About this task: Among the entries below, one stretch runs from the line that contains "L0_ffn_router_weight: bfloat16 [32, 256]" through the line that contains "out = outs[0]". Repeat that stretch exactly, ends included, and only that.

Material provided:

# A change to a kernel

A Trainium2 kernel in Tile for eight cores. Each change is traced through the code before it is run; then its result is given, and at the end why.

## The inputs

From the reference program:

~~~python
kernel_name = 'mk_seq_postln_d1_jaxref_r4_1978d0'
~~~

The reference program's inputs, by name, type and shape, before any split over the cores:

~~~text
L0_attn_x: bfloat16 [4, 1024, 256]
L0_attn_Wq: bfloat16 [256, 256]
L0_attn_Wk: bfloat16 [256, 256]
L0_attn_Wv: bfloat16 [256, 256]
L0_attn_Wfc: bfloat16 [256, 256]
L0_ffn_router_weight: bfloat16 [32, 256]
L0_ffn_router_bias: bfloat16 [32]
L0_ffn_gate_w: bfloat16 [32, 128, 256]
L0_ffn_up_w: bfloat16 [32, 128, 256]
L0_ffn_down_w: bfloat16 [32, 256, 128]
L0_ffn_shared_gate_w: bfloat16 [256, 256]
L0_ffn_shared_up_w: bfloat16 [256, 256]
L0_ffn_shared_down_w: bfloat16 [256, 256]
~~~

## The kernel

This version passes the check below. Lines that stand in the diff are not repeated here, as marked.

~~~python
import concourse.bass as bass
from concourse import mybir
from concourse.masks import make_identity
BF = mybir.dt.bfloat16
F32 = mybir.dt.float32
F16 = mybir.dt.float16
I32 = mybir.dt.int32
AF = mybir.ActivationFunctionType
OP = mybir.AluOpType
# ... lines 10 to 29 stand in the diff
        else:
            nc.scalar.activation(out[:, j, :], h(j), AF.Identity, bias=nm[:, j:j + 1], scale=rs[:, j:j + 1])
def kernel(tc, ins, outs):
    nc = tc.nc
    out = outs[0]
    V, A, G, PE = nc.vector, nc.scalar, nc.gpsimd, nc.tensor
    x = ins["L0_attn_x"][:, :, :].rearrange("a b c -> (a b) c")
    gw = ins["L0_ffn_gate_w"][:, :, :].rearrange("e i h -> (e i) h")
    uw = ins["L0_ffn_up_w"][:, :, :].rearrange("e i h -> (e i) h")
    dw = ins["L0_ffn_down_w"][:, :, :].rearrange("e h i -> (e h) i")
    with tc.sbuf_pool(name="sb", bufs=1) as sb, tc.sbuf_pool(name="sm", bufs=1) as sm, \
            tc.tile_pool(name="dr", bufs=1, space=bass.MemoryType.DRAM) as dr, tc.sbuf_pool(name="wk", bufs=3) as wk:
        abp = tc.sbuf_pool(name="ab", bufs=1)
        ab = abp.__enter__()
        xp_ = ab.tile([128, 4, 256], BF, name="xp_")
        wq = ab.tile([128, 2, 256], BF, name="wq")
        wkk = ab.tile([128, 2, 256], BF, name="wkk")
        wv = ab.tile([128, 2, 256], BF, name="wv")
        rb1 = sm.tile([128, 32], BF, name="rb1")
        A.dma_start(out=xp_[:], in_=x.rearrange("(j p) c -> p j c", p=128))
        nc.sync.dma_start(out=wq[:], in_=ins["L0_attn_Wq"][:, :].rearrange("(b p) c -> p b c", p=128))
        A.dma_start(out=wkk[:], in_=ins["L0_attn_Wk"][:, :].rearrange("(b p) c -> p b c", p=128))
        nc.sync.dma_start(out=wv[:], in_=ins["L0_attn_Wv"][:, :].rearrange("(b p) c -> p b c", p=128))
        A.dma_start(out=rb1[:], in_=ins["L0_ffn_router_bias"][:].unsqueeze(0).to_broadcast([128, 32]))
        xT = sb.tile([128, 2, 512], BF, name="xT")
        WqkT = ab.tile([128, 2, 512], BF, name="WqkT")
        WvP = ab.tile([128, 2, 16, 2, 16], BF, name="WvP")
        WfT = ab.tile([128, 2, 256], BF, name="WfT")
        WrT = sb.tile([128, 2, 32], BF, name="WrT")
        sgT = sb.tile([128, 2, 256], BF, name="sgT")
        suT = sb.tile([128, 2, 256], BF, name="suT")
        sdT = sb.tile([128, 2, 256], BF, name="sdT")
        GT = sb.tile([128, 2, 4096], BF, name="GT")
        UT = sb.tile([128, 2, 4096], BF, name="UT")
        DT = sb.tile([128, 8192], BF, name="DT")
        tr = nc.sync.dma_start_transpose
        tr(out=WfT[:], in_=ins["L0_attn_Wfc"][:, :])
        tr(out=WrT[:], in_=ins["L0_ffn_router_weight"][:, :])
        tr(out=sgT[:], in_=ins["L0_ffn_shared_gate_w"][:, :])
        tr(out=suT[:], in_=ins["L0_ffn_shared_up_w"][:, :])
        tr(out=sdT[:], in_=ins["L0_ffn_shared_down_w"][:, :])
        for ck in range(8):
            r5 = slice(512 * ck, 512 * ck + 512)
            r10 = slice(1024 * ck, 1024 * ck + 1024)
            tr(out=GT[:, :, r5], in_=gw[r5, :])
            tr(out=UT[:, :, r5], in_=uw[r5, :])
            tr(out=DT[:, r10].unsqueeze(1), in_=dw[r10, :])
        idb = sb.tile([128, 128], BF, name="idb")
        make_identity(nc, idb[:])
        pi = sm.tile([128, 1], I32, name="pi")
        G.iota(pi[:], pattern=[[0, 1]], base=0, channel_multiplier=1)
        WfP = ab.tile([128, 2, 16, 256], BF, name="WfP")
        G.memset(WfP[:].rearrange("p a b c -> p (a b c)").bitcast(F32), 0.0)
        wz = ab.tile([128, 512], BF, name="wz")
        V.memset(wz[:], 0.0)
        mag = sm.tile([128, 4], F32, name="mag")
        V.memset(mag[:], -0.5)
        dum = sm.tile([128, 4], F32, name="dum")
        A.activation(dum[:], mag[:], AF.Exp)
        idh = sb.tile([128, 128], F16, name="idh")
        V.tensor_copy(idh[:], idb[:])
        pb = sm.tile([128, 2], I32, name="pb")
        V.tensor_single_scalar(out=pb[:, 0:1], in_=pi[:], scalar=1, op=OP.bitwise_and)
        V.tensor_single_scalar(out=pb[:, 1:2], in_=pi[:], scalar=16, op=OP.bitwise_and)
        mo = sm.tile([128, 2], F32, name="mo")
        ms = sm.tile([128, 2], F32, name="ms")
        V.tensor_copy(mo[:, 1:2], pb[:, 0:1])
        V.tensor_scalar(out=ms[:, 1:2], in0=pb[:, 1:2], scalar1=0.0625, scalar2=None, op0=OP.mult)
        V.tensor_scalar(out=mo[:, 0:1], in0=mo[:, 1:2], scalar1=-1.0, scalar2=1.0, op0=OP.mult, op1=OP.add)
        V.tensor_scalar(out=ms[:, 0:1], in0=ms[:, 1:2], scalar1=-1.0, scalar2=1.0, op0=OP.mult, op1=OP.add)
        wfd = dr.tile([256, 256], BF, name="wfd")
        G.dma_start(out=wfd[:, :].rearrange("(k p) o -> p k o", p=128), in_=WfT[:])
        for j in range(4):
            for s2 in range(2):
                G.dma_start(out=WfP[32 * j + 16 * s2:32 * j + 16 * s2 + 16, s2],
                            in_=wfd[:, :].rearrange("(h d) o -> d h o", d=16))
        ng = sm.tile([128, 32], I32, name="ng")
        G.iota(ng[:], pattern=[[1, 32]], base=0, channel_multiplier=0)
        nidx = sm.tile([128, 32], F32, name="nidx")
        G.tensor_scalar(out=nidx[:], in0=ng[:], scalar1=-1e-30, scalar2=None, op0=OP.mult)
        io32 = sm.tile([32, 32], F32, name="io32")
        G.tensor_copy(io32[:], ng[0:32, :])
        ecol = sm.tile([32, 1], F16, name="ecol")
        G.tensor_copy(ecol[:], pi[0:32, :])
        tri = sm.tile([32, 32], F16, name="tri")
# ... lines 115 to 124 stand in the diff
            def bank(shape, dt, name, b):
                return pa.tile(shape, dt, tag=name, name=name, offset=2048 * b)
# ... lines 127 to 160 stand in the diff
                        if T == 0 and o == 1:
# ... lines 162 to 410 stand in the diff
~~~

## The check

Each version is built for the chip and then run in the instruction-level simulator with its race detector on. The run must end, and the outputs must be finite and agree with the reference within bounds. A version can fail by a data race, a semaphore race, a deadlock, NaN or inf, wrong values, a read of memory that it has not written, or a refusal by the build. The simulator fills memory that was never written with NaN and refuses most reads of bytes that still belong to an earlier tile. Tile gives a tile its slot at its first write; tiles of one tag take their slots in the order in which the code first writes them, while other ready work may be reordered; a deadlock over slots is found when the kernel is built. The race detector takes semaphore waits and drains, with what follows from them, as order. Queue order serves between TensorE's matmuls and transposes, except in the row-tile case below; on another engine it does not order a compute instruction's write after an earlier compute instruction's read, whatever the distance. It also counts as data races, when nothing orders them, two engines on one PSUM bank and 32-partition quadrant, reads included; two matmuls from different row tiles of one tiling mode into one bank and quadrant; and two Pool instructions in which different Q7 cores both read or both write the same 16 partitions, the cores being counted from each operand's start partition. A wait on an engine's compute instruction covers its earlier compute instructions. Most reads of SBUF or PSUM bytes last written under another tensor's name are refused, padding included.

Reply:
L0_ffn_router_weight: bfloat16 [32, 256]
L0_ffn_router_bias: bfloat16 [32]
L0_ffn_gate_w: bfloat16 [32, 128, 256]
L0_ffn_up_w: bfloat16 [32, 128, 256]
L0_ffn_down_w: bfloat16 [32, 256, 128]
L0_ffn_shared_gate_w: bfloat16 [256, 256]
L0_ffn_shared_up_w: bfloat16 [256, 256]
L0_ffn_shared_down_w: bfloat16 [256, 256]
~~~

## The kernel

This version passes the check below. Lines that stand in the diff are not repeated here, as marked.

~~~python
import concourse.bass as bass
from concourse import mybir
from concourse.masks import make_identity
BF = mybir.dt.bfloat16
F32 = mybir.dt.float32
F16 = mybir.dt.float16
I32 = mybir.dt.int32
AF = mybir.ActivationFunctionType
OP = mybir.AluOpType
# ... lines 10 to 29 stand in the diff
        else:
            nc.scalar.activation(out[:, j, :], h(j), AF.Identity, bias=nm[:, j:j + 1], scale=rs[:, j:j + 1])
def kernel(tc, ins, outs):
    nc = tc.nc
    out = outs[0]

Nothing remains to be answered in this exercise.